## Brief
A word-for-word printout of the listing below is needed.

## Provided records
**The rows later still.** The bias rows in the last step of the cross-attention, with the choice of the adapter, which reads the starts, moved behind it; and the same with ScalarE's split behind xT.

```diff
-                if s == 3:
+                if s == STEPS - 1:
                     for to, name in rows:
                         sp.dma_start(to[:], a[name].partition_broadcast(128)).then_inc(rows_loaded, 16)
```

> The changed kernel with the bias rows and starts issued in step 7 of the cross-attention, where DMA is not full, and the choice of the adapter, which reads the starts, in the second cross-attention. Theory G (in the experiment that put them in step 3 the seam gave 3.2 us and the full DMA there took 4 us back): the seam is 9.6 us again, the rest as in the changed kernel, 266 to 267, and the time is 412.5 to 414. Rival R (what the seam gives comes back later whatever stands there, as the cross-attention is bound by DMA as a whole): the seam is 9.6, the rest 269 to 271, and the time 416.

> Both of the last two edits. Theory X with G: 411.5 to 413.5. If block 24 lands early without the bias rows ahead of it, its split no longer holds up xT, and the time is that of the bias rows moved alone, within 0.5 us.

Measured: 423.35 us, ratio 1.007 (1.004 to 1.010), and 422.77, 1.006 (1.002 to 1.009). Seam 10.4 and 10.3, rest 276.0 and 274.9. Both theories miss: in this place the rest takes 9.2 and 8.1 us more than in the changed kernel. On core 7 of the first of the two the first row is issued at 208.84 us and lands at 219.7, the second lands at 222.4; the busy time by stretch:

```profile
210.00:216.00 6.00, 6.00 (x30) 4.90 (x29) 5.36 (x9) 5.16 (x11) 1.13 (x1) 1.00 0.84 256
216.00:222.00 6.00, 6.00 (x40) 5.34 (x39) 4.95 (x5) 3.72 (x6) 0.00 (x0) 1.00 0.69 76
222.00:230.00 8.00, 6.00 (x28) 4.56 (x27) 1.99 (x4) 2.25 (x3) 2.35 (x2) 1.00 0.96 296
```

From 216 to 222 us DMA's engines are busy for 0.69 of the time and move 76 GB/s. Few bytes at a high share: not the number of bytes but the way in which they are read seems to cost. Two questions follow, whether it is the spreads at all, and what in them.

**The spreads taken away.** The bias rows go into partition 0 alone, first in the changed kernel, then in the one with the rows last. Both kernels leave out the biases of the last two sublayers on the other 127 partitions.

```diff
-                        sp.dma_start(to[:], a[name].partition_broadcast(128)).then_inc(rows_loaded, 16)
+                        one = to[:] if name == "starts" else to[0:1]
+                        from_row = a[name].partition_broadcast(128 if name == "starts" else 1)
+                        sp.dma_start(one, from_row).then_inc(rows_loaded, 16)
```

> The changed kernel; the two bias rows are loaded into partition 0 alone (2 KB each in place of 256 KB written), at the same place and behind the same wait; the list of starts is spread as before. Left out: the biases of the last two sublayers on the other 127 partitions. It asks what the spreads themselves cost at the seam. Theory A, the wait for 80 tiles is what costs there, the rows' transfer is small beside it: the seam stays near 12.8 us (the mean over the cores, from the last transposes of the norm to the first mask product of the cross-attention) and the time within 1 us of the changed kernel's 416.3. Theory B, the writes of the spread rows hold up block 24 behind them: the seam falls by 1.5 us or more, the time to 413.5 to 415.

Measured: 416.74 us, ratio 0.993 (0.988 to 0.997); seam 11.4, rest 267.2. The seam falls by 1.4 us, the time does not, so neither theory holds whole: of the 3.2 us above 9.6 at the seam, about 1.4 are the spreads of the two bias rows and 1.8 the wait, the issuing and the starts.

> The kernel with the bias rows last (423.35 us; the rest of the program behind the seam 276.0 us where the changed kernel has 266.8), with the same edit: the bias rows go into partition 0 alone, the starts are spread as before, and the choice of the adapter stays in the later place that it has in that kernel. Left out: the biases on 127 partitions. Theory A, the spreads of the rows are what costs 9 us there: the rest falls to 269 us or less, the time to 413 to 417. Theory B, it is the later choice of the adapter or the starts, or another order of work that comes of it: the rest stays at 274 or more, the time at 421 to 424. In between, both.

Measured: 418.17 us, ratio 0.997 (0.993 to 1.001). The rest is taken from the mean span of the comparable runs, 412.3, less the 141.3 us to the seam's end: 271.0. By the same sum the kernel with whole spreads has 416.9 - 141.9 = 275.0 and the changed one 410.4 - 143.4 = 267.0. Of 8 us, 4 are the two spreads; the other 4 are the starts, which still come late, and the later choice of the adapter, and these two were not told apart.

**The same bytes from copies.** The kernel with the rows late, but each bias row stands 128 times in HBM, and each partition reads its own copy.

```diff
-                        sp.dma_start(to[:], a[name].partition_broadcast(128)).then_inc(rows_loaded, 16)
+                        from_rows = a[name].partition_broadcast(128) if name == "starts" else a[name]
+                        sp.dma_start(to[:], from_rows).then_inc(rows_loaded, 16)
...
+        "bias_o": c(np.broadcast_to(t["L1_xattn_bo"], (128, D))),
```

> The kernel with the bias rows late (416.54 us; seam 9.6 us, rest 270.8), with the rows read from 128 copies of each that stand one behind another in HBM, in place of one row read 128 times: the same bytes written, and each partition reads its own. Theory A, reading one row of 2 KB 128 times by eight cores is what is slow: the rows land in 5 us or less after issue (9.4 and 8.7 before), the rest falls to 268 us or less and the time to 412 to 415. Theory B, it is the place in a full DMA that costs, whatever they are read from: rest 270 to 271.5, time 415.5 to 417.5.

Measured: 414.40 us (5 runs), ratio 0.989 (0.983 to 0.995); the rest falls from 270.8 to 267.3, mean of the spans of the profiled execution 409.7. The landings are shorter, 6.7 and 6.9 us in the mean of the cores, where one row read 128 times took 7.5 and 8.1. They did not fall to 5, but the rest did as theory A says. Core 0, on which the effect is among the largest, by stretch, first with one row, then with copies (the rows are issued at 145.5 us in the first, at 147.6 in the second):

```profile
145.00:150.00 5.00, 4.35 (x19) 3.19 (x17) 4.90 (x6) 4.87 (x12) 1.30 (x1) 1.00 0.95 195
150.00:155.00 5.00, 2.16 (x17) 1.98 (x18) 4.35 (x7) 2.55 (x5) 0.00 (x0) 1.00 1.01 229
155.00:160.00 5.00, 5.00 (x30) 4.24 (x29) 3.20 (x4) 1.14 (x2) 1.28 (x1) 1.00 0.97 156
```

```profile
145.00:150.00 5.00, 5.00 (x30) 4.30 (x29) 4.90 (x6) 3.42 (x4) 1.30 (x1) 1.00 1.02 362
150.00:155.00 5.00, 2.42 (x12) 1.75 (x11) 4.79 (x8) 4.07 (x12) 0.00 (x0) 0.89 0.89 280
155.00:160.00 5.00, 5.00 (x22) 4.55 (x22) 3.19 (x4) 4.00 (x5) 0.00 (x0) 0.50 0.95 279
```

## Exercise solution
**The rows later still.** The bias rows in the last step of the cross-attention, with the choice of the adapter, which reads the starts, moved behind it; and the same with ScalarE's split behind xT.

```diff
-                if s == 3:
+                if s == STEPS - 1:
                     for to, name in rows:
                         sp.dma_start(to[:], a[name].partition_broadcast(128)).then_inc(rows_loaded, 16)
```

> The changed kernel with the bias rows and starts issued in step 7 of the cross-attention, where DMA is not full, and the choice of the adapter, which reads the starts, in the second cross-attention. Theory G (in the experiment that put them in step 3 the seam gave 3.2 us and the full DMA there took 4 us back): the seam is 9.6 us again, the rest as in the changed kernel, 266 to 267, and the time is 412.5 to 414. Rival R (what the seam gives comes back later whatever stands there, as the cross-attention is bound by DMA as a whole): the seam is 9.6, the rest 269 to 271, and the time 416.

> Both of the last two edits. Theory X with G: 411.5 to 413.5. If block 24 lands early without the bias rows ahead of it, its split no longer holds up xT, and the time is that of the bias rows moved alone, within 0.5 us.

Measured: 423.35 us, ratio 1.007 (1.004 to 1.010), and 422.77, 1.006 (1.002 to 1.009). Seam 10.4 and 10.3, rest 276.0 and 274.9. Both theories miss: in this place the rest takes 9.2 and 8.1 us more than in the changed kernel. On core 7 of the first of the two the first row is issued at 208.84 us and lands at 219.7, the second lands at 222.4; the busy time by stretch:

```profile
210.00:216.00 6.00, 6.00 (x30) 4.90 (x29) 5.36 (x9) 5.16 (x11) 1.13 (x1) 1.00 0.84 256
216.00:222.00 6.00, 6.00 (x40) 5.34 (x39) 4.95 (x5) 3.72 (x6) 0.00 (x0) 1.00 0.69 76
222.00:230.00 8.00, 6.00 (x28) 4.56 (x27) 1.99 (x4) 2.25 (x3) 2.35 (x2) 1.00 0.96 296
```

From 216 to 222 us DMA's engines are busy for 0.69 of the time and move 76 GB/s. Few bytes at a high share: not the number of bytes but the way in which they are read seems to cost. Two questions follow, whether it is the spreads at all, and what in them.

**The spreads taken away.** The bias rows go into partition 0 alone, first in the changed kernel, then in the one with the rows last. Both kernels leave out the biases of the last two sublayers on the other 127 partitions.

```diff
-                        sp.dma_start(to[:], a[name].partition_broadcast(128)).then_inc(rows_loaded, 16)
+                        one = to[:] if name == "starts" else to[0:1]
+                        from_row = a[name].partition_broadcast(128 if name == "starts" else 1)
+                        sp.dma_start(one, from_row).then_inc(rows_loaded, 16)
```

> The changed kernel; the two bias rows are loaded into partition 0 alone (2 KB each in place of 256 KB written), at the same place and behind the same wait; the list of starts is spread as before. Left out: the biases of the last two sublayers on the other 127 partitions. It asks what the spreads themselves cost at the seam. Theory A, the wait for 80 tiles is what costs there, the rows' transfer is small beside it: the seam stays near 12.8 us (the mean over the cores, from the last transposes of the norm to the first mask product of the cross-attention) and the time within 1 us of the changed kernel's 416.3. Theory B, the writes of the spread rows hold up block 24 behind them: the seam falls by 1.5 us or more, the time to 413.5 to 415.

Measured: 416.74 us, ratio 0.993 (0.988 to 0.997); seam 11.4, rest 267.2. The seam falls by 1.4 us, the time does not, so neither theory holds whole: of the 3.2 us above 9.6 at the seam, about 1.4 are the spreads of the two bias rows and 1.8 the wait, the issuing and the starts.

> The kernel with the bias rows last (423.35 us; the rest of the program behind the seam 276.0 us where the changed kernel has 266.8), with the same edit: the bias rows go into partition 0 alone, the starts are spread as before, and the choice of the adapter stays in the later place that it has in that kernel. Left out: the biases on 127 partitions. Theory A, the spreads of the rows are what costs 9 us there: the rest falls to 269 us or less, the time to 413 to 417. Theory B, it is the later choice of the adapter or the starts, or another order of work that comes of it: the rest stays at 274 or more, the time at 421 to 424. In between, both.

Measured: 418.17 us, ratio 0.997 (0.993 to 1.001). The rest is taken from the mean span of the comparable runs, 412.3, less the 141.3 us to the seam's end: 271.0. By the same sum the kernel with whole spreads has 416.9 - 141.9 = 275.0 and the changed one 410.4 - 143.4 = 267.0. Of 8 us, 4 are the two spreads; the other 4 are the starts, which still come late, and the later choice of the adapter, and these two were not told apart.

**The same bytes from copies.** The kernel with the rows late, but each bias row stands 128 times in HBM, and each partition reads its own copy.

```diff
-                        sp.dma_start(to[:], a[name].partition_broadcast(128)).then_inc(rows_loaded, 16)
+                        from_rows = a[name].partition_broadcast(128) if name == "starts" else a[name]
+                        sp.dma_start(to[:], from_rows).then_inc(rows_loaded, 16)
...
+        "bias_o": c(np.broadcast_to(t["L1_xattn_bo"], (128, D))),
```

> The kernel with the bias rows late (416.54 us; seam 9.6 us, rest 270.8), with the rows read from 128 copies of each that stand one behind another in HBM, in place of one row read 128 times: the same bytes written, and each partition reads its own. Theory A, reading one row of 2 KB 128 times by eight cores is what is slow: the rows land in 5 us or less after issue (9.4 and 8.7 before), the rest falls to 268 us or less and the time to 412 to 415. Theory B, it is the place in a full DMA that costs, whatever they are read from: rest 270 to 271.5, time 415.5 to 417.5.

Measured: 414.40 us (5 runs), ratio 0.989 (0.983 to 0.995); the rest falls from 270.8 to 267.3, mean of the spans of the profiled execution 409.7. The landings are shorter, 6.7 and 6.9 us in the mean of the cores, where one row read 128 times took 7.5 and 8.1. They did not fall to 5, but the rest did as theory A says. Core 0, on which the effect is among the largest, by stretch, first with one row, then with copies (the rows are issued at 145.5 us in the first, at 147.6 in the second):

```profile
145.00:150.00 5.00, 4.35 (x19) 3.19 (x17) 4.90 (x6) 4.87 (x12) 1.30 (x1) 1.00 0.95 195
150.00:155.00 5.00, 2.16 (x17) 1.98 (x18) 4.35 (x7) 2.55 (x5) 0.00 (x0) 1.00 1.01 229
155.00:160.00 5.00, 5.00 (x30) 4.24 (x29) 3.20 (x4) 1.14 (x2) 1.28 (x1) 1.00 0.97 156
```

```profile
145.00:150.00 5.00, 5.00 (x30) 4.30 (x29) 4.90 (x6) 3.42 (x4) 1.30 (x1) 1.00 1.02 362
150.00:155.00 5.00, 2.42 (x12) 1.75 (x11) 4.79 (x8) 4.07 (x12) 0.00 (x0) 0.89 0.89 280
155.00:160.00 5.00, 5.00 (x22) 4.55 (x22) 3.19 (x4) 4.00 (x5) 0.00 (x0) 0.50 0.95 279
```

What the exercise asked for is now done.